Behavioral Bias of Vision-Language Models: A Behavioral Finance View
Yuhang Xiao, Yudi Lin, Ming-Chang Chiu
TL;DR
The paper addresses whether LVLMs exhibit human-like behavioral biases in finance. It introduces an end-to-end framework with the DynoStock multimodal dataset, carefully designed prompts, and a Behavioral Bias Index to quantify recency and authority biases in stock-movement predictions after EPS reports. The study finds that open-source LVLMs exhibit significant biases, while GPT-4o remains largely unbiased, suggesting that scale and curated data contribute to bias resilience. This work provides a practical methodology for evaluating and mitigating interdisciplinary biases in LVLMs, with implications for robust financially-aware AI systems and robo-advisors.
Abstract
Large Vision-Language Models (LVLMs) evolve rapidly as Large Language Models (LLMs) was equipped with vision modules to create more human-like models.
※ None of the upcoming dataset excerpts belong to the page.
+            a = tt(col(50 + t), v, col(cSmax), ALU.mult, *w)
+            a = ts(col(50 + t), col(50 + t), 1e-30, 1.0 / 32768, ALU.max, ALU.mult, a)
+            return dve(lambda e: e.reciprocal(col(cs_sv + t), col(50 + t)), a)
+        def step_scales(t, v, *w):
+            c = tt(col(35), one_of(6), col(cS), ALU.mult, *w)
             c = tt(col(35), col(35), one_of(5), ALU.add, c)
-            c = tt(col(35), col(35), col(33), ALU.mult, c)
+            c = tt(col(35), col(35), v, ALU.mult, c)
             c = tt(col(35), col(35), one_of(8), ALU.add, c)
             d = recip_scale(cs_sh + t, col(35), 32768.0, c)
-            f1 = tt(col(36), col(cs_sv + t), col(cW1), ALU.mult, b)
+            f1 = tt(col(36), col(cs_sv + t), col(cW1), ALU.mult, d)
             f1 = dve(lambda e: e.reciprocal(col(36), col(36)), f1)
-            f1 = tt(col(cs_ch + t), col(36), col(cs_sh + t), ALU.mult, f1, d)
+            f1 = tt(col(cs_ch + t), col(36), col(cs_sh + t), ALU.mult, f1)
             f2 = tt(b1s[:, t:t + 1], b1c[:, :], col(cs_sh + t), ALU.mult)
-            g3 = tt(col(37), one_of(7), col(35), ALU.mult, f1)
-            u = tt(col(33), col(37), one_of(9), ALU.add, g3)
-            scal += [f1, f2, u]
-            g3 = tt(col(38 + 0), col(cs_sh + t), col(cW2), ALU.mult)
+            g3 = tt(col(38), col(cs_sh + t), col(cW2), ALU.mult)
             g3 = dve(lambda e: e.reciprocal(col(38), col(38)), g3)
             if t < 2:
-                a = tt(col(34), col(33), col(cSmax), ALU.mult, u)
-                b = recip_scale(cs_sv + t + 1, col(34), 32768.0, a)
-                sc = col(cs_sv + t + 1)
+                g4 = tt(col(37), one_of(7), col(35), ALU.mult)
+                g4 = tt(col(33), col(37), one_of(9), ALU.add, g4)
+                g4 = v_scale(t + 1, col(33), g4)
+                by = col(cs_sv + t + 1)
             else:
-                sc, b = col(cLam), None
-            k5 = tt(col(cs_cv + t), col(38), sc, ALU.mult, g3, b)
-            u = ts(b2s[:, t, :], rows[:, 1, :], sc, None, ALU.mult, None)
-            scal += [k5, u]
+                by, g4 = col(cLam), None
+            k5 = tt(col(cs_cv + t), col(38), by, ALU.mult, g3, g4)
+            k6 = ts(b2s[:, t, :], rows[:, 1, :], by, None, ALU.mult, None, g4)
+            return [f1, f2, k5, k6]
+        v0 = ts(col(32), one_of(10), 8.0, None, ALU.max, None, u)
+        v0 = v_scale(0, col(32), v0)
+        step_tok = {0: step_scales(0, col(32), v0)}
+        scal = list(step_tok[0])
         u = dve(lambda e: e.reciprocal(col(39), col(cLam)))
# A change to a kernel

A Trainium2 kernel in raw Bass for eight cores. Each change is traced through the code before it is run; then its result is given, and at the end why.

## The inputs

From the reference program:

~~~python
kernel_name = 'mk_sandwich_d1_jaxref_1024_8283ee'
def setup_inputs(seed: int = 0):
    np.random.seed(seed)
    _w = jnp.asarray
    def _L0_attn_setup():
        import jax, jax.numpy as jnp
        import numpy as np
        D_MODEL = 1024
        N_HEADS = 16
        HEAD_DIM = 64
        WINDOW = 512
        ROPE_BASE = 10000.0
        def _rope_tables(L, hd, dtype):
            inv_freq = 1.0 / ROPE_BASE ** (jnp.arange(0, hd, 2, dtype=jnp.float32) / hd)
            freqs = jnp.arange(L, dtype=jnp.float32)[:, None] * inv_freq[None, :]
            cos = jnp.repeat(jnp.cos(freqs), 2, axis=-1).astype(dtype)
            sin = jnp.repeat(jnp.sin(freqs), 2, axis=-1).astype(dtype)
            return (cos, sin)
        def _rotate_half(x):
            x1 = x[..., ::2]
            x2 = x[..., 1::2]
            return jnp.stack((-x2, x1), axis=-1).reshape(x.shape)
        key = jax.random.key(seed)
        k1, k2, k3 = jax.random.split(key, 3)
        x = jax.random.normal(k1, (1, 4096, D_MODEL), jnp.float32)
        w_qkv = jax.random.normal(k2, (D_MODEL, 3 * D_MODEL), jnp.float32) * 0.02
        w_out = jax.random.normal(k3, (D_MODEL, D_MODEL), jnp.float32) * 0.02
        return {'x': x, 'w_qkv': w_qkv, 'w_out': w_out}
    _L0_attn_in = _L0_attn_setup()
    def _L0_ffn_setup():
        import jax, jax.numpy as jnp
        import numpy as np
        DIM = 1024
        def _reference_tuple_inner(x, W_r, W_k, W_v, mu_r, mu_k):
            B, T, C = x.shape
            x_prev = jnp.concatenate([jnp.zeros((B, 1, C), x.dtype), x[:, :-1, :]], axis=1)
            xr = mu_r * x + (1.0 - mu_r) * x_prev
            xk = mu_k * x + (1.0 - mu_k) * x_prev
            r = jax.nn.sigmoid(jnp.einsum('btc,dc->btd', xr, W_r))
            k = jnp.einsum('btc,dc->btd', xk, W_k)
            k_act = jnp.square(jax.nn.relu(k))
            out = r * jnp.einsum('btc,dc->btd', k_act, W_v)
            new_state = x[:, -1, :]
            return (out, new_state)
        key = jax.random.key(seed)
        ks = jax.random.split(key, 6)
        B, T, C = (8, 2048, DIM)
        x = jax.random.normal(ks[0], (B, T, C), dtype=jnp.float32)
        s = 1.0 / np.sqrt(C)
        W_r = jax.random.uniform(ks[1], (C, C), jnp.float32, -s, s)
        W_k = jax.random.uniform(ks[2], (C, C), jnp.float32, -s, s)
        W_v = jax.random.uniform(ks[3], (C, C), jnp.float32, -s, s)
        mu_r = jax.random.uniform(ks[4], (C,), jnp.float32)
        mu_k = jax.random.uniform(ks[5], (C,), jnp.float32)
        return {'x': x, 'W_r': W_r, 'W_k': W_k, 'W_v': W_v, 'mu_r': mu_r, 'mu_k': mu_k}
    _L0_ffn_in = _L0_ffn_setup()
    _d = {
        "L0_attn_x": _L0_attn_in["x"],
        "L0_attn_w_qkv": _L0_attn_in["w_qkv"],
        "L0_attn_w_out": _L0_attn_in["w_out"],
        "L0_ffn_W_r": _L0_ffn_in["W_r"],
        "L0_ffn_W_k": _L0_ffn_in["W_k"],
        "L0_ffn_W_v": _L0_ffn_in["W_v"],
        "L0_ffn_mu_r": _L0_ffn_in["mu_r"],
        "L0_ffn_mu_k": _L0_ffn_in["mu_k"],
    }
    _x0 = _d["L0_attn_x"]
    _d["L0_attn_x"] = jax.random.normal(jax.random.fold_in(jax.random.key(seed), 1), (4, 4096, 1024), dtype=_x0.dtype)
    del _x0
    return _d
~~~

However, we should carefully evaluate their applications in different domains, as they may possess undesired biases. Our work studies the potential behavioral biases of LVLMs from a behavioral finance perspective, an interdisciplinary subject that jointly considers finance and psychology. We propose an end-to-end framework, from data collection to new evaluation metrics, to assess LVLMs' reasoning capabilities and the dynamic behaviors manifested in two established human financial behavioral biases: recency bias and authority bias. Our evaluations find that recent open-source LVLMs such as LLaVA-NeXT, MobileVLM-V2, Mini-Gemini, MiniCPM-Llama3-V 2.5 and Phi-3-vision-128k suffer significantly from these two biases, while the proprietary model GPT-4o is negligibly impacted. Our observations highlight directions in which open-source models can improve. The code is available at https://github.com/mydcxiao/vlm_behavioral_fin.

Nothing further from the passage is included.